According to specialists in antiquities, 4 antiques were sold yesterday at the auction of the famous House of Lyon and Turnbull, “Form Through Time.” 16 days later, 3 more pieces will be sold at the Art for Immortality auction in New York, that is, at a close distance from the UN building and its bodies, which criminalize the sale of smuggling antiquities and calls for the protection of heritage sites as a common global asset that needs protection.

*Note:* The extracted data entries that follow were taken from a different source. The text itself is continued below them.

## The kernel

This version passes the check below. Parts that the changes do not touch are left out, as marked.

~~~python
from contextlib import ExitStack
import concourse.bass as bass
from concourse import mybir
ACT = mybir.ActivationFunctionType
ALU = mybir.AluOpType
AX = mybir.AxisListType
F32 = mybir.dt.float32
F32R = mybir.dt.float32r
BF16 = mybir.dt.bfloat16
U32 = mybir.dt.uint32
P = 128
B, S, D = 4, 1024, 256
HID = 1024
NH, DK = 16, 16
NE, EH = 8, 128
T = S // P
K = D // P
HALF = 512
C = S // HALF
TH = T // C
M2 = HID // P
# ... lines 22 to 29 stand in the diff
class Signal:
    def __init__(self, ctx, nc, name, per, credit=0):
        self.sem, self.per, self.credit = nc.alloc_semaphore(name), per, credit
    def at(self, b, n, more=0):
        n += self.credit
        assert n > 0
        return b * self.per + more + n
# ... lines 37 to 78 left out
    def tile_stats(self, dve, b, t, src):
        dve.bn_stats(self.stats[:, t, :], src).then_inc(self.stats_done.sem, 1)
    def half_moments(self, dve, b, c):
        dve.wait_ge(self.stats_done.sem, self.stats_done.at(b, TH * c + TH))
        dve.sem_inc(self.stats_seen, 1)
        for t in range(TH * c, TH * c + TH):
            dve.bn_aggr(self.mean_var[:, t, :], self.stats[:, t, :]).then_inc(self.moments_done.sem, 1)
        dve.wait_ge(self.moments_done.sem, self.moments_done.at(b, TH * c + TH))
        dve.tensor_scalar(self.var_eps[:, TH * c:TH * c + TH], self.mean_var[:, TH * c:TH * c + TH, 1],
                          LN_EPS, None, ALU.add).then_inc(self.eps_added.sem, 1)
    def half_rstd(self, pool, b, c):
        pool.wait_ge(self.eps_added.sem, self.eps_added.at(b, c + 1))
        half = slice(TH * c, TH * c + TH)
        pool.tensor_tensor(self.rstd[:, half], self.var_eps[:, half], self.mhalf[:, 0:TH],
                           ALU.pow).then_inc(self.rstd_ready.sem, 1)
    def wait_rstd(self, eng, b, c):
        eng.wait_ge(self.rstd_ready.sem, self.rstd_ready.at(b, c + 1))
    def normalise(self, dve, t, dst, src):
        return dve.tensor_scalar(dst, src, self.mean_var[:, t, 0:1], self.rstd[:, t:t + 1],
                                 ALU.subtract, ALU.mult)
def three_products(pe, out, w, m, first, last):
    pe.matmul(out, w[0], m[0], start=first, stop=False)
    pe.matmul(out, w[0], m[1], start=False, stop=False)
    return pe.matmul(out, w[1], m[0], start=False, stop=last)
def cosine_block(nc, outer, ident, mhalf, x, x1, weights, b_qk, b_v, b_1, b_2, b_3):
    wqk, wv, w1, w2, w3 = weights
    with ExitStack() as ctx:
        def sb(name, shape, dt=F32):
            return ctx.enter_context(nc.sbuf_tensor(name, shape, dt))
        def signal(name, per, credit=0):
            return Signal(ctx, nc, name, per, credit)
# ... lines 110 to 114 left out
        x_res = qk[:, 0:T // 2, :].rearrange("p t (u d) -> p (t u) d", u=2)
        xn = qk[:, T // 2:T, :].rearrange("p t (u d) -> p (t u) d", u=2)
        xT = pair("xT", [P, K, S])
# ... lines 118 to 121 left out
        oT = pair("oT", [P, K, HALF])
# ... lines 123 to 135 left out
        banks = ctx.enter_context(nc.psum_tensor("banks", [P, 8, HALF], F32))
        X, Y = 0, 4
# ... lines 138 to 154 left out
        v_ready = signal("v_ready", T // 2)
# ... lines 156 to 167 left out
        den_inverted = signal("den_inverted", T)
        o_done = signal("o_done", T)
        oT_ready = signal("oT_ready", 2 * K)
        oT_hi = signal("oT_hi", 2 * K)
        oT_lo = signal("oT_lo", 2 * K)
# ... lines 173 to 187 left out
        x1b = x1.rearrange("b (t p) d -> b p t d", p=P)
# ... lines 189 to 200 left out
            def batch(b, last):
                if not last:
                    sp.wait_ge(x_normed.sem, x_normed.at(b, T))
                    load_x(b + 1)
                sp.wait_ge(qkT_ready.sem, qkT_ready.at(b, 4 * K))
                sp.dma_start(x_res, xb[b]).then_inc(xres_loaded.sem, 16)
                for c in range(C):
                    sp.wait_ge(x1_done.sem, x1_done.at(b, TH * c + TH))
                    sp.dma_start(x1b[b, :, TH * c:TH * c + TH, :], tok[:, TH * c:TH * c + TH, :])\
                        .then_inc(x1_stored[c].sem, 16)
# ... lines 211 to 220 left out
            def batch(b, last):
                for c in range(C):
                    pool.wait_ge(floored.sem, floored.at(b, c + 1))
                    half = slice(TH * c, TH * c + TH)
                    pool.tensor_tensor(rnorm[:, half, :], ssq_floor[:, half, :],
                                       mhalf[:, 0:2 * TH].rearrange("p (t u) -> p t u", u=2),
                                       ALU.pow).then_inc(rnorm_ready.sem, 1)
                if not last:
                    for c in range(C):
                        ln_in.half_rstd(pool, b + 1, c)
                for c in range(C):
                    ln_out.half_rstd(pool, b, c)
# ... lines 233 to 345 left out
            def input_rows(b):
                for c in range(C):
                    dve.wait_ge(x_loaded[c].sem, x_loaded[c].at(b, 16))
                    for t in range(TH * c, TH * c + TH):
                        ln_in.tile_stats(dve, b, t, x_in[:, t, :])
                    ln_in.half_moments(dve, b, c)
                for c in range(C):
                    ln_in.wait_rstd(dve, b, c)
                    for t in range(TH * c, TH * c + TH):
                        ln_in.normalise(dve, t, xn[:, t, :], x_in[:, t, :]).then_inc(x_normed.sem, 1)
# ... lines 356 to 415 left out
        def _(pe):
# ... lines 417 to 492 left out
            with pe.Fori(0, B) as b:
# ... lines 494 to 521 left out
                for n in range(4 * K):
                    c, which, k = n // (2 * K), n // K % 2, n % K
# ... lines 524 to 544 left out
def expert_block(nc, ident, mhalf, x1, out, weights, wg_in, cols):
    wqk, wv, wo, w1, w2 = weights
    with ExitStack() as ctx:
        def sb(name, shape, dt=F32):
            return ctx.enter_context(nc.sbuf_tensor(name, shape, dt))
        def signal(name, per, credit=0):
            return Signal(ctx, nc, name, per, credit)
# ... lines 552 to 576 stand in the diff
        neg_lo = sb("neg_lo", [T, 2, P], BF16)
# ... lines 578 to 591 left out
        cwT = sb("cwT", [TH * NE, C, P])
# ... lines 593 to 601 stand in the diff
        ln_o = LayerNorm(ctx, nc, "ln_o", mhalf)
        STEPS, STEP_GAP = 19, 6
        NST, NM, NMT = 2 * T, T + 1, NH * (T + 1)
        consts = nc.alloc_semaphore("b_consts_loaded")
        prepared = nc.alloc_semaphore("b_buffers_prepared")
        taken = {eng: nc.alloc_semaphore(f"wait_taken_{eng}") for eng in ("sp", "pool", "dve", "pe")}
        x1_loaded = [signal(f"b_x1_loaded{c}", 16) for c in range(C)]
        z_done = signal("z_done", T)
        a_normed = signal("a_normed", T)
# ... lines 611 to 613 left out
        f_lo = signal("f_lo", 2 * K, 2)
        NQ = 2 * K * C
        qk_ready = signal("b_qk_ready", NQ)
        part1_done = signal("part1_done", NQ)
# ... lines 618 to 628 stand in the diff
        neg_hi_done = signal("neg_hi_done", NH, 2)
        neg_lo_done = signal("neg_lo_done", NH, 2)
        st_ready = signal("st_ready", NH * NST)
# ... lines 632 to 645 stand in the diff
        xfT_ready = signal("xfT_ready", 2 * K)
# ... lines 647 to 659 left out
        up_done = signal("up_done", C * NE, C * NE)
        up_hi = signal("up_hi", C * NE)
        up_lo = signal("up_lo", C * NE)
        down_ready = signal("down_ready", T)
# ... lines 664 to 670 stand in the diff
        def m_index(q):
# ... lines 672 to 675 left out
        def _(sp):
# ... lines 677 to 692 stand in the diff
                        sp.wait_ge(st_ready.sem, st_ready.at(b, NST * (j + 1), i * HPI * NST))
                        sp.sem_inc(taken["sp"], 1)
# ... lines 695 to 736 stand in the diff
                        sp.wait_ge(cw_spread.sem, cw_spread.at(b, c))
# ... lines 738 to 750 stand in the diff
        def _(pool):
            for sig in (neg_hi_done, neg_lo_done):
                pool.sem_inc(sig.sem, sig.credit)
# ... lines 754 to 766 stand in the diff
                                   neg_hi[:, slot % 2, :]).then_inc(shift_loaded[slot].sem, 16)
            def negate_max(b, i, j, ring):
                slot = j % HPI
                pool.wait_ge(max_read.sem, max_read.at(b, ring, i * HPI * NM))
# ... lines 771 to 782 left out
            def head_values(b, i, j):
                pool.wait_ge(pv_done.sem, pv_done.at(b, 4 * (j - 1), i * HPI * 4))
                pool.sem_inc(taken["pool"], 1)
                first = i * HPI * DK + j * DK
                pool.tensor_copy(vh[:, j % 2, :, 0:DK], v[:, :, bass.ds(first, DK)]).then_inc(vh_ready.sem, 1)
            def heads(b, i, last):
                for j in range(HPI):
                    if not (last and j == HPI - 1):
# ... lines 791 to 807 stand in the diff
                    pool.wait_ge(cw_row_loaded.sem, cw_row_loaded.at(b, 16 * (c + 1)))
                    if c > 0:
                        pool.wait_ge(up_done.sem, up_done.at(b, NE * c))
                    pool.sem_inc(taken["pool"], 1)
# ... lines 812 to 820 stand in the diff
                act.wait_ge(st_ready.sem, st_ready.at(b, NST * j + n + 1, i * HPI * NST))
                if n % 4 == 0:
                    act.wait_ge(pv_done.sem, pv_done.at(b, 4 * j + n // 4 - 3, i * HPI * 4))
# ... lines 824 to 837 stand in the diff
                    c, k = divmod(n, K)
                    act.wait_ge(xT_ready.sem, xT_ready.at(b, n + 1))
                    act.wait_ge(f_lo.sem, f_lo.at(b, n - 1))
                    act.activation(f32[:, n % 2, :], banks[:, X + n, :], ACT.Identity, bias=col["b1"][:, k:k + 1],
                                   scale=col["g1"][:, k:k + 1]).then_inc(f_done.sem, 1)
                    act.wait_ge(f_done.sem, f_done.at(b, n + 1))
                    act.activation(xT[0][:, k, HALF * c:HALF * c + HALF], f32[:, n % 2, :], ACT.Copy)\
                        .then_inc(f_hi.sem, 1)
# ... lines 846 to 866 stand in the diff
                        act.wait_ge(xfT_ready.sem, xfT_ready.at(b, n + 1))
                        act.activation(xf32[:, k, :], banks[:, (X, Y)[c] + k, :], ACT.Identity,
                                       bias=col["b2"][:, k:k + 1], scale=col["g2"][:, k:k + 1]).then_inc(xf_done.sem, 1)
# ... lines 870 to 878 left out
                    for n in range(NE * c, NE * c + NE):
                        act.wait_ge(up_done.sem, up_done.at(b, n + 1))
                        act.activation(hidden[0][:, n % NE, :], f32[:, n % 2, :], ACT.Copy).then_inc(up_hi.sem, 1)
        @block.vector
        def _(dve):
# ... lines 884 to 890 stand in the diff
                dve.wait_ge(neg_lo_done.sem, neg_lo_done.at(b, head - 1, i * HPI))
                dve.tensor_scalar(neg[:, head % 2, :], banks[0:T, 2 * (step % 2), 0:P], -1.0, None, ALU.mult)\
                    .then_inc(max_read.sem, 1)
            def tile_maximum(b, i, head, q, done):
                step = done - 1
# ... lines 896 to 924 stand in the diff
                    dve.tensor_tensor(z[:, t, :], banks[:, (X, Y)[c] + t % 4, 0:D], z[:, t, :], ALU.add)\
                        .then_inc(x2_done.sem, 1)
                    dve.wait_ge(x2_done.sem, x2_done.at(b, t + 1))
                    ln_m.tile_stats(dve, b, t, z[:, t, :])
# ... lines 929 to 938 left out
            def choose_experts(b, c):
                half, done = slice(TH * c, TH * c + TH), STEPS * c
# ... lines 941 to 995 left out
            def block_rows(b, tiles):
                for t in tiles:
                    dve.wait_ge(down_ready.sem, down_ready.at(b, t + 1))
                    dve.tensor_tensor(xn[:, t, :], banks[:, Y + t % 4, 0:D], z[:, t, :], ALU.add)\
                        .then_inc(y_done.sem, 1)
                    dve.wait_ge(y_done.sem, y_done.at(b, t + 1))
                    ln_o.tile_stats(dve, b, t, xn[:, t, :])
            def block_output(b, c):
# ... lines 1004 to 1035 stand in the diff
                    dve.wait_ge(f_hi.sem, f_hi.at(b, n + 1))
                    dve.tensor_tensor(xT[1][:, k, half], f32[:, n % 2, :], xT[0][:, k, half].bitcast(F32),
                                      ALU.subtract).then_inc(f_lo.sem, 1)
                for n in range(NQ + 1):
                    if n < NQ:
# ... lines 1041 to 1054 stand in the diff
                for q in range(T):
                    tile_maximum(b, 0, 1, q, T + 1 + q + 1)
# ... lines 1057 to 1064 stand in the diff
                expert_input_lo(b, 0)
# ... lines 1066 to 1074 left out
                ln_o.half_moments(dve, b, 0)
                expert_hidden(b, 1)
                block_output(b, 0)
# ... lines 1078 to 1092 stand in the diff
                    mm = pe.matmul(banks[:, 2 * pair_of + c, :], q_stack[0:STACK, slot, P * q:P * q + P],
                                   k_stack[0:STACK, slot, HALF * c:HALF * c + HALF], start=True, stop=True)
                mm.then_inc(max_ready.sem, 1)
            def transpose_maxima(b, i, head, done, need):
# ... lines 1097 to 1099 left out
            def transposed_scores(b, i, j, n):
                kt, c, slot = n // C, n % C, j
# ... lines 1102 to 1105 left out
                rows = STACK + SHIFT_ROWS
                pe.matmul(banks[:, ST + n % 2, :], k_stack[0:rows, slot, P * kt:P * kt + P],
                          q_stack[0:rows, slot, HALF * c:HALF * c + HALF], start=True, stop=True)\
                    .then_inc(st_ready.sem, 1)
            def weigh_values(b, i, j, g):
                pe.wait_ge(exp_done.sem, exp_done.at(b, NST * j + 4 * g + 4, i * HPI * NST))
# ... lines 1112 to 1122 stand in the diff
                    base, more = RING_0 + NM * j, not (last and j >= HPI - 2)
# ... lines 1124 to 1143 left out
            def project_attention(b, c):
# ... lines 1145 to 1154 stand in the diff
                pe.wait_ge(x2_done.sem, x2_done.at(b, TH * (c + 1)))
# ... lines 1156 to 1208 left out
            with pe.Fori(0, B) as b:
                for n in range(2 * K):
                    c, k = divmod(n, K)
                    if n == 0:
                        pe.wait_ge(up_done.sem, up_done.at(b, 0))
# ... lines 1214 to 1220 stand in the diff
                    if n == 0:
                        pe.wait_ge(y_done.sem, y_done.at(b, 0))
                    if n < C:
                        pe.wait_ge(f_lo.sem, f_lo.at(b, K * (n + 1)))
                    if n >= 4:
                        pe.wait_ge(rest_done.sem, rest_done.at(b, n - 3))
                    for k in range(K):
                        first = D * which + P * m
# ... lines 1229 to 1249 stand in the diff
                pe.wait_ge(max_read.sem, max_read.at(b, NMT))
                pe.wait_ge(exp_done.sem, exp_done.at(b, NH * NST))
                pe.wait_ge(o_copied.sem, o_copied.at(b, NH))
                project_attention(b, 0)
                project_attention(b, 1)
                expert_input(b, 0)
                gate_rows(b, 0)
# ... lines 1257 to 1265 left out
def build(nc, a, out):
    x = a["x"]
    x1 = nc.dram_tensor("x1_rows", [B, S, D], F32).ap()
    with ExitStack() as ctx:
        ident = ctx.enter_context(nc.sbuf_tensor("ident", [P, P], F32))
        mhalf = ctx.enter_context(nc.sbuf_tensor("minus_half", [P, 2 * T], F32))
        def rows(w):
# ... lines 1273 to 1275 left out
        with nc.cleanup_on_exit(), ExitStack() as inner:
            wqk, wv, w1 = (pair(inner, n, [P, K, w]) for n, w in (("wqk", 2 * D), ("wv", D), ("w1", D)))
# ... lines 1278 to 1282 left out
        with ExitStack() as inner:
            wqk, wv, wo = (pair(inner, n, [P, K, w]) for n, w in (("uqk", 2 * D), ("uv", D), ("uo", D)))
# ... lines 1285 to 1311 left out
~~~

What were sold was a head carved from striped alabaster, with a bronze ibex, from the beginning and middle of the first millennium BC, made of cast bronze, in addition to a memorial plaque of carved alabaster, in relief with a central head of a bull with engraved features, from the third century BC.

The artifacts offered for sale later include the head of a man made of alabaster with inlaid eyes, and a tombstone made of limestone, rectangular in shape, in the upper half of which is a prominent face of a man, in addition to an abstract head of alabaster. These pieces date back to the third and second centuries BC.

And because smuggling does not only include pieces that were stolen from museums, but also from random excavations of archaeological sites, there is no specific statistics on the number of smuggled antiquities, although estimates indicate that thousands of rare pieces and manuscripts were smuggled.

Collecting the fragments of Yemeni antiquities seems impossible because those who claim to protect the history of Yemen, its treasures and collectibles abroad are trading and promoting them, exploiting their control over the occupied areas and their control over airports, land and sea ports.

The bleeding of antiquities smuggling will remain relentless, unless Yemen achieves its independence, and the arduous task remains in tracking down these antiquities in auctions and black markets, and engaging in dozens of judicial disputes to recover them.